Activated protein C (APC) has been approved to treat patients with sepsis but the mechanism for APC's protective effects in systemic inflammation is not understood. Breakdown of the barrier that separates the blood from tissues plays a key role in inflammatory disorders. This proposal is based on our discovery that protease activated receptor-1 (PAR1)-dependent signaling by exogenous and endogenously generated APC strongly enhances endothelial barrier integrity in cell culture. PAR1 is efficiently activated by thrombin and it is currently not understood how APC-PAR1 signaling can be relevant under conditions where thrombin is also present, such as in sepsis.

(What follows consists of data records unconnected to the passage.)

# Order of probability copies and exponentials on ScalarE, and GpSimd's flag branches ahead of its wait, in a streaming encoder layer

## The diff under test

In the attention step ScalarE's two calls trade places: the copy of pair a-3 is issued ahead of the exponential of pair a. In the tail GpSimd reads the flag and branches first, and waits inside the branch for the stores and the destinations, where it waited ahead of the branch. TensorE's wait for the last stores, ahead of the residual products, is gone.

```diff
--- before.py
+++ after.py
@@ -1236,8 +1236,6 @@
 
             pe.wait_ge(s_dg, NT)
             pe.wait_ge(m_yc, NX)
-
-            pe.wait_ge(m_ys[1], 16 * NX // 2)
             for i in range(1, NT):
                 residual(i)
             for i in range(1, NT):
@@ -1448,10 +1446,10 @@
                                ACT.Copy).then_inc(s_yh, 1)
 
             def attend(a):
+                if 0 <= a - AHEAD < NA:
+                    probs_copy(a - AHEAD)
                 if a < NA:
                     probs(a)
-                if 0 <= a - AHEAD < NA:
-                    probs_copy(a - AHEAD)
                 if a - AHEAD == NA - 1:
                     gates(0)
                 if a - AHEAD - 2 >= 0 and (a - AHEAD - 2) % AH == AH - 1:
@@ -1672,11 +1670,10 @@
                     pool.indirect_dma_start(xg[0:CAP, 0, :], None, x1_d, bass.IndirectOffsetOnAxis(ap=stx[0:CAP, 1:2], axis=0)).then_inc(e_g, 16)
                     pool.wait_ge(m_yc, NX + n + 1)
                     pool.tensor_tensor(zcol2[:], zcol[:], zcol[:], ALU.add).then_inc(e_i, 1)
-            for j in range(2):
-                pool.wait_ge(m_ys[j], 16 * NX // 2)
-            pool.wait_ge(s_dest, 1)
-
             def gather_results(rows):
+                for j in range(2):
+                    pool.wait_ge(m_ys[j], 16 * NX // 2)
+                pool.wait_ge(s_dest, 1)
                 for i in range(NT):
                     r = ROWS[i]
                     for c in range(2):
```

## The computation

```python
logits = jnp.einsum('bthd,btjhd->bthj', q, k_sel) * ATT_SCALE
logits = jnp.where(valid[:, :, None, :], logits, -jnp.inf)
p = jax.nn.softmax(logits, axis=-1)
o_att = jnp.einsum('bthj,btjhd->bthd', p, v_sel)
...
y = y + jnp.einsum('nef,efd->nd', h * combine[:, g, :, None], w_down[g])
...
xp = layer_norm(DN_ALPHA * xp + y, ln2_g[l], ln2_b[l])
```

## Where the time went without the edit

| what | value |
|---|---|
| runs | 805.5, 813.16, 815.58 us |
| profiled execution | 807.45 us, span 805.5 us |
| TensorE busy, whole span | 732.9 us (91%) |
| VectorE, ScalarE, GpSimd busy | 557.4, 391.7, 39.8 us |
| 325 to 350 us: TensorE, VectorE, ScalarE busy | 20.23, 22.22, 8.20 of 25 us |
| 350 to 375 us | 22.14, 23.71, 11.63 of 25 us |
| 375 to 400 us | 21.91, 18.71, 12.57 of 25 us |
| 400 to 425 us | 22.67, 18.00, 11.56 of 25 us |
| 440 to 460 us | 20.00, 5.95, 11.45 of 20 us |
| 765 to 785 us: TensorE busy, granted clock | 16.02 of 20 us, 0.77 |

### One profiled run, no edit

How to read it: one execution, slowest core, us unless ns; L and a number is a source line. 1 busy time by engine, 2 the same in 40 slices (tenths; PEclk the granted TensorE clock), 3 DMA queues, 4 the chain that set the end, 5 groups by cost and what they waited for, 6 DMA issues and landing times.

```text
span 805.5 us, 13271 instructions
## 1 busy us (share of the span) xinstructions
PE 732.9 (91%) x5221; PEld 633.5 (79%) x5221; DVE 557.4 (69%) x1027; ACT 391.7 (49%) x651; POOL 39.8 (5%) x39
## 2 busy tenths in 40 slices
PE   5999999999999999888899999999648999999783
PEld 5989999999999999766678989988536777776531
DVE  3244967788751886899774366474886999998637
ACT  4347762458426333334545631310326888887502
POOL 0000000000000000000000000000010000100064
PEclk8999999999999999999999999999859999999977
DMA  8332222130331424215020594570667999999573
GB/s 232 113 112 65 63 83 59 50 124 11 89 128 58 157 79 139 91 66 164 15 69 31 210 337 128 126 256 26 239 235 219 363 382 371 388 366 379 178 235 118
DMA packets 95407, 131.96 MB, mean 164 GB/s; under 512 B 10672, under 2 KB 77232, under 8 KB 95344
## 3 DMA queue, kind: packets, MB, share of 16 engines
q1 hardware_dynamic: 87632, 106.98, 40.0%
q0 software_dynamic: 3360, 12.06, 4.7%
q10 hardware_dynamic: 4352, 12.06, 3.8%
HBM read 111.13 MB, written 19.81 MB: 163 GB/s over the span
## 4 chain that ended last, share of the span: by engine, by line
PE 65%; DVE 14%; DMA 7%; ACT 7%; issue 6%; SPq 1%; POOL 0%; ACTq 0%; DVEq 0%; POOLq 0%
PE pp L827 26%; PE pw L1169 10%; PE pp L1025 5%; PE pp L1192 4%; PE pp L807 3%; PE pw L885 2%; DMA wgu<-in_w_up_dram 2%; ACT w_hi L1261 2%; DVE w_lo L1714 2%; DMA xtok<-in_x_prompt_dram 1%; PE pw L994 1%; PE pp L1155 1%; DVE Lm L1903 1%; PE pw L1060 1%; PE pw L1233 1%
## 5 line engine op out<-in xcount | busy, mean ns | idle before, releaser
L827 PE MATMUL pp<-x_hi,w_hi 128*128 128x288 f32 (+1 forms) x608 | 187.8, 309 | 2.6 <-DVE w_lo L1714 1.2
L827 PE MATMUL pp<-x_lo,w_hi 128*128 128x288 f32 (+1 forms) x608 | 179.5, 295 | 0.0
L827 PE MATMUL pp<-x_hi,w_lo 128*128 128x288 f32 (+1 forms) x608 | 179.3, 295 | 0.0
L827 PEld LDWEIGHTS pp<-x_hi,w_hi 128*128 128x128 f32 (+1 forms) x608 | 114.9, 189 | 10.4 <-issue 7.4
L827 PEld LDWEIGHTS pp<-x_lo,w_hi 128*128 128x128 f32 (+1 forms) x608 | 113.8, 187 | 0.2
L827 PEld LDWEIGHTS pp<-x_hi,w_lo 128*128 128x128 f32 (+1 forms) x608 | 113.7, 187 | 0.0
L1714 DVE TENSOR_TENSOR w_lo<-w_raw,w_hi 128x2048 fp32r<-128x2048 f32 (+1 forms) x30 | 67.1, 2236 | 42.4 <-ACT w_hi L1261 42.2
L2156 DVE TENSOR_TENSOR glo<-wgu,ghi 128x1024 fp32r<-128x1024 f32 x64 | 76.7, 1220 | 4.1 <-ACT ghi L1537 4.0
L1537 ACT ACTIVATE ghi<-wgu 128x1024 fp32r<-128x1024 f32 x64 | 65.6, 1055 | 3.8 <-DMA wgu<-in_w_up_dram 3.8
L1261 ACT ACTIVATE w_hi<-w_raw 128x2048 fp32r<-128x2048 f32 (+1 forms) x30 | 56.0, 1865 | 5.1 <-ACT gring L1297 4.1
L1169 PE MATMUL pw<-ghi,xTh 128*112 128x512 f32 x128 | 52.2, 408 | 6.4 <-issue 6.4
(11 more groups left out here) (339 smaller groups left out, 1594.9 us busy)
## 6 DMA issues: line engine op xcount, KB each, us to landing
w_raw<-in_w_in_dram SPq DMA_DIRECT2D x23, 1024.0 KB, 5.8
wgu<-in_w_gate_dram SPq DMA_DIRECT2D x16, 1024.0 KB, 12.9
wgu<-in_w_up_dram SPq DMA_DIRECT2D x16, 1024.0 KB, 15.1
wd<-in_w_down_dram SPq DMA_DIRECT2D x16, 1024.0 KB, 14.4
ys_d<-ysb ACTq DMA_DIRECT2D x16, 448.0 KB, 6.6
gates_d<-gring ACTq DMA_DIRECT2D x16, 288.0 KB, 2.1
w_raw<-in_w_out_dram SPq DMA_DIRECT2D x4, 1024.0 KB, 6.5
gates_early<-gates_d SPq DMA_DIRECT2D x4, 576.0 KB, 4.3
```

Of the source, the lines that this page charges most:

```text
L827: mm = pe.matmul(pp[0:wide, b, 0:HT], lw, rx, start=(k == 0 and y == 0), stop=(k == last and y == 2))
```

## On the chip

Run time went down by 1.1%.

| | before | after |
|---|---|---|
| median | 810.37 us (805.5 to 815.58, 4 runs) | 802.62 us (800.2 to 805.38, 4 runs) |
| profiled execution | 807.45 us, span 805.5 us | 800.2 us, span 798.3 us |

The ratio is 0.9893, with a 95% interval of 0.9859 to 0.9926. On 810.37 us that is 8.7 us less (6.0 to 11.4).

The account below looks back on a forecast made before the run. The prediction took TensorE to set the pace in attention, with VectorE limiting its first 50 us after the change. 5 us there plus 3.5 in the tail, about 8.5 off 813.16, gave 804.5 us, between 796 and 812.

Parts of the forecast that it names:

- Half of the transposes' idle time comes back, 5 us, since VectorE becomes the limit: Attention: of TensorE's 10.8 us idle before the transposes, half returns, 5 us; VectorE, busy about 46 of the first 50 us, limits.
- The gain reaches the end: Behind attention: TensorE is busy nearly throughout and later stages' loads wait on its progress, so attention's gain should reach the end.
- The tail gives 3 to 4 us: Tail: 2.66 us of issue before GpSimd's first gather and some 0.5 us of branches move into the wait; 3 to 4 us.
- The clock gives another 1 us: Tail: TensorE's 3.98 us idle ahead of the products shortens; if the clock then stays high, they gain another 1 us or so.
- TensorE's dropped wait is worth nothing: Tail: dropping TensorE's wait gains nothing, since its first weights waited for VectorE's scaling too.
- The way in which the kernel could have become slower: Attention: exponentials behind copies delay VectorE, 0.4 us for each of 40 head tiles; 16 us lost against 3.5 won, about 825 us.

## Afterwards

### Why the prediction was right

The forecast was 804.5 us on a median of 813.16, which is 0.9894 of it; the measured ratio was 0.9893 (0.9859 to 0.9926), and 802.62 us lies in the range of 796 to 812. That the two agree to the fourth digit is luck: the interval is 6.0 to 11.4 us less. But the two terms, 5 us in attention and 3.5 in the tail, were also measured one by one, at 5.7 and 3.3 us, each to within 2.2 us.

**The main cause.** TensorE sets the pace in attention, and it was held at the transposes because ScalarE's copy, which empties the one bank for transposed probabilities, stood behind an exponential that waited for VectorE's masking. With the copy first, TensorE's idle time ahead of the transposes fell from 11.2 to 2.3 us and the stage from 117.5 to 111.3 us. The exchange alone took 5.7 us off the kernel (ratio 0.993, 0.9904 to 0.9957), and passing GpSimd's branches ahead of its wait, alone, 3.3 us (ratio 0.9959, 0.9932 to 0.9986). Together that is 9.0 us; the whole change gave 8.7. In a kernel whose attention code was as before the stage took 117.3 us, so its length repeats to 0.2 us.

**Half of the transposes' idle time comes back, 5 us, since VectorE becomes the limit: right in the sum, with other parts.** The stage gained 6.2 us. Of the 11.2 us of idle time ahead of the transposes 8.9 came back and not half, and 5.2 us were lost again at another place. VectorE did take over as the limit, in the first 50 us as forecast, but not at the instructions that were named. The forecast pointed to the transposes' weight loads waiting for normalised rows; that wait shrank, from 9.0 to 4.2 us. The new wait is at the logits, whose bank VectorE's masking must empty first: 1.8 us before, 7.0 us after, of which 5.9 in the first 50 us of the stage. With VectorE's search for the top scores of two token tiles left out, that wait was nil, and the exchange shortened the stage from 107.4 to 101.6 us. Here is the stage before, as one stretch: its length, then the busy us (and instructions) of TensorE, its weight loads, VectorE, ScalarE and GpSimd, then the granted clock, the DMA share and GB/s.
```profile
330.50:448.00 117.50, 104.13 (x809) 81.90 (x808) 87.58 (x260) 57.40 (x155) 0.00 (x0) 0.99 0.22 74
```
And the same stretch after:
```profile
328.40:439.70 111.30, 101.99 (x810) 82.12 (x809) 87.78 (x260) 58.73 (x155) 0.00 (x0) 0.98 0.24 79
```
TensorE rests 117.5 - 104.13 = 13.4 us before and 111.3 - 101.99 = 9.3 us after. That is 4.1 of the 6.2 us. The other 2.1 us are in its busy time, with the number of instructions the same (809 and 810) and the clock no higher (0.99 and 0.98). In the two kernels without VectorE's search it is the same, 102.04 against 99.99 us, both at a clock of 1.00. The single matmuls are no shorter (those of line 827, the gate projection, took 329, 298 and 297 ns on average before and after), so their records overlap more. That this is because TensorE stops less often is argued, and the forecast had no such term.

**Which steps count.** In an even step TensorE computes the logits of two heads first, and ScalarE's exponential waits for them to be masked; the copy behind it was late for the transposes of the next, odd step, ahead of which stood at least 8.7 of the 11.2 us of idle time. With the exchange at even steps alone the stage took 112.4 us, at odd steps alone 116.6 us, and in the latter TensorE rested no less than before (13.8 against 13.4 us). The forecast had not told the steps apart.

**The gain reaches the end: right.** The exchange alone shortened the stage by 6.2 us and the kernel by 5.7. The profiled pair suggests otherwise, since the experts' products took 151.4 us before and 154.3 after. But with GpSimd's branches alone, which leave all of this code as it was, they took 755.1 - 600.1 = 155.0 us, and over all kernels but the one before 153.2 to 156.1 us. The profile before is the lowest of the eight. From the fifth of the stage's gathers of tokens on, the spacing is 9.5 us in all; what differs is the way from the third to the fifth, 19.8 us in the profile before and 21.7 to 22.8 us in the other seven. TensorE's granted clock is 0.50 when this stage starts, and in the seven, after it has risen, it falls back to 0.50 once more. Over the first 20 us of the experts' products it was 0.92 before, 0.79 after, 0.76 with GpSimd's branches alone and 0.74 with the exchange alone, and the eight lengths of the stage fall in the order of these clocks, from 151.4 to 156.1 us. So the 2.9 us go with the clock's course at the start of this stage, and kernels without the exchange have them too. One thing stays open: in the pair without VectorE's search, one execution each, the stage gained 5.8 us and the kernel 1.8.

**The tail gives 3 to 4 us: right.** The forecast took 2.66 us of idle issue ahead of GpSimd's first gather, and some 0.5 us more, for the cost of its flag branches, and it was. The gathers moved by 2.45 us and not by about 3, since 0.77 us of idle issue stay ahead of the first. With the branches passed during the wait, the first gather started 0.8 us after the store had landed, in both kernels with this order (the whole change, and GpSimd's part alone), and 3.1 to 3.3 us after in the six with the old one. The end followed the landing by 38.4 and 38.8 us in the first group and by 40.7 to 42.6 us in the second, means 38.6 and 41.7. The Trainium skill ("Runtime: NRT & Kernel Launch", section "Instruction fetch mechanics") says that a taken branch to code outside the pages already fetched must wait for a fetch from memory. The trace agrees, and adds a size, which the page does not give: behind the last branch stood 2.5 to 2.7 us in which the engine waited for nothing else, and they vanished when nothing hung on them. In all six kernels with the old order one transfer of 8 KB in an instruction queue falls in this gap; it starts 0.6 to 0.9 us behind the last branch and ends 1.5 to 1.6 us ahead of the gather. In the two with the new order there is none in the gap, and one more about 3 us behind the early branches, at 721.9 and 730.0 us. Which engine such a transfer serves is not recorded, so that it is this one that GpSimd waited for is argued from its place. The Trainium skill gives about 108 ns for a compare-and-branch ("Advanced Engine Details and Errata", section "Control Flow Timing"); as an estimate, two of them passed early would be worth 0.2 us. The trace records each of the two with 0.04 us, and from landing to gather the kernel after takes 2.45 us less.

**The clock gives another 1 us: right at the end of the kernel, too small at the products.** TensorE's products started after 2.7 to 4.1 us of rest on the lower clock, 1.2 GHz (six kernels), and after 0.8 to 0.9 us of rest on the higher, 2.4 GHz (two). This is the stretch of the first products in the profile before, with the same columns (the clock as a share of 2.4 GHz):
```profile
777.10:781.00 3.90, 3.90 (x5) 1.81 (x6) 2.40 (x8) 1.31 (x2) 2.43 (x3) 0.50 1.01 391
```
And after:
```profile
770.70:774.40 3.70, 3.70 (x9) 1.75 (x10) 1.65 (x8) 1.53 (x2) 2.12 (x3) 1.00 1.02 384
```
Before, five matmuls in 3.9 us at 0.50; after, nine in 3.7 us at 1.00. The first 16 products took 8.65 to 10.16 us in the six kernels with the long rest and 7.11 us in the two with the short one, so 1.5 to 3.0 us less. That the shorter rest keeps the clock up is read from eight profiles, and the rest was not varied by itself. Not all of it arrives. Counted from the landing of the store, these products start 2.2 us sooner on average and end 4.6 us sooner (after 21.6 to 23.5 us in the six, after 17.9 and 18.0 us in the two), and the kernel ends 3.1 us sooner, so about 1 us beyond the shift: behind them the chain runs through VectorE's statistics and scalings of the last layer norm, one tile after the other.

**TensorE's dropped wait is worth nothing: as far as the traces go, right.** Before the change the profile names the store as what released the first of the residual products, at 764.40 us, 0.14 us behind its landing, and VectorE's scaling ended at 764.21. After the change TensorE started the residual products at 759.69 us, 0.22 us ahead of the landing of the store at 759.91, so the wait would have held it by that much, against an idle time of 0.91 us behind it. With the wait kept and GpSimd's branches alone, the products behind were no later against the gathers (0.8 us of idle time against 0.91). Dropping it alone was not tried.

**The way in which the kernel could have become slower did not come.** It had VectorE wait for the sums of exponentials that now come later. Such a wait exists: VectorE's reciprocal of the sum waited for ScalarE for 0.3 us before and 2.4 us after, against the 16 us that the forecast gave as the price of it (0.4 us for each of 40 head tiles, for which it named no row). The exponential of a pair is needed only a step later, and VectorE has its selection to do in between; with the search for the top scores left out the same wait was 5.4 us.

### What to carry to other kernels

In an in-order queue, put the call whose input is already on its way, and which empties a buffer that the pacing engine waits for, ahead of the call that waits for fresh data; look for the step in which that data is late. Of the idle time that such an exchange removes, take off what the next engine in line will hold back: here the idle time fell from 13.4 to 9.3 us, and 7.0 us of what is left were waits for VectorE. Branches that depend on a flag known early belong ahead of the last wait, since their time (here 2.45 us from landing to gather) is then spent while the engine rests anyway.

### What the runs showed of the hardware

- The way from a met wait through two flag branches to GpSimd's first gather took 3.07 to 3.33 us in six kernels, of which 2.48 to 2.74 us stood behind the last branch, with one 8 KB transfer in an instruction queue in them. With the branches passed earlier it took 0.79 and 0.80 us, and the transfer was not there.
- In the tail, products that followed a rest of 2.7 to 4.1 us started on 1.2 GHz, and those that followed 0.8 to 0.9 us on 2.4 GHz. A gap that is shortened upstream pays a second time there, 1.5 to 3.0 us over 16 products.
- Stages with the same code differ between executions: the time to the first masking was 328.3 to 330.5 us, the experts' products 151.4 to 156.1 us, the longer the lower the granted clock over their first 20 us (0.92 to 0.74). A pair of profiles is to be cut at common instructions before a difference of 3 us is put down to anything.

In Aim 1 we will investigate whether thrombin- but not APC- activated PAR1 is efficiently internalized from the endothelial cell surface because thrombin remains bound to PAR1. We will test whether blocking thrombin binding to PAR1 leads to a conformation of thrombin-cleaved PAR1 that resembles APC-cleaved PAR1 and supports protective downstream signaling.
Aim#2 will test the hypothesis that PAR1 signaling by the PC pathway in endothelial cells reduces adhesion and transendothelial migration of neutrophils and monocytes. We will analyze expression of endothelial adhesion receptors and leukocyte adhesion and transmigration under static conditions and in parallel plate hydrodynamic flow chambers. Effects of PC pathway signaling on rolling, adhesion, and transmigration of neutrophils and monocytes will be established.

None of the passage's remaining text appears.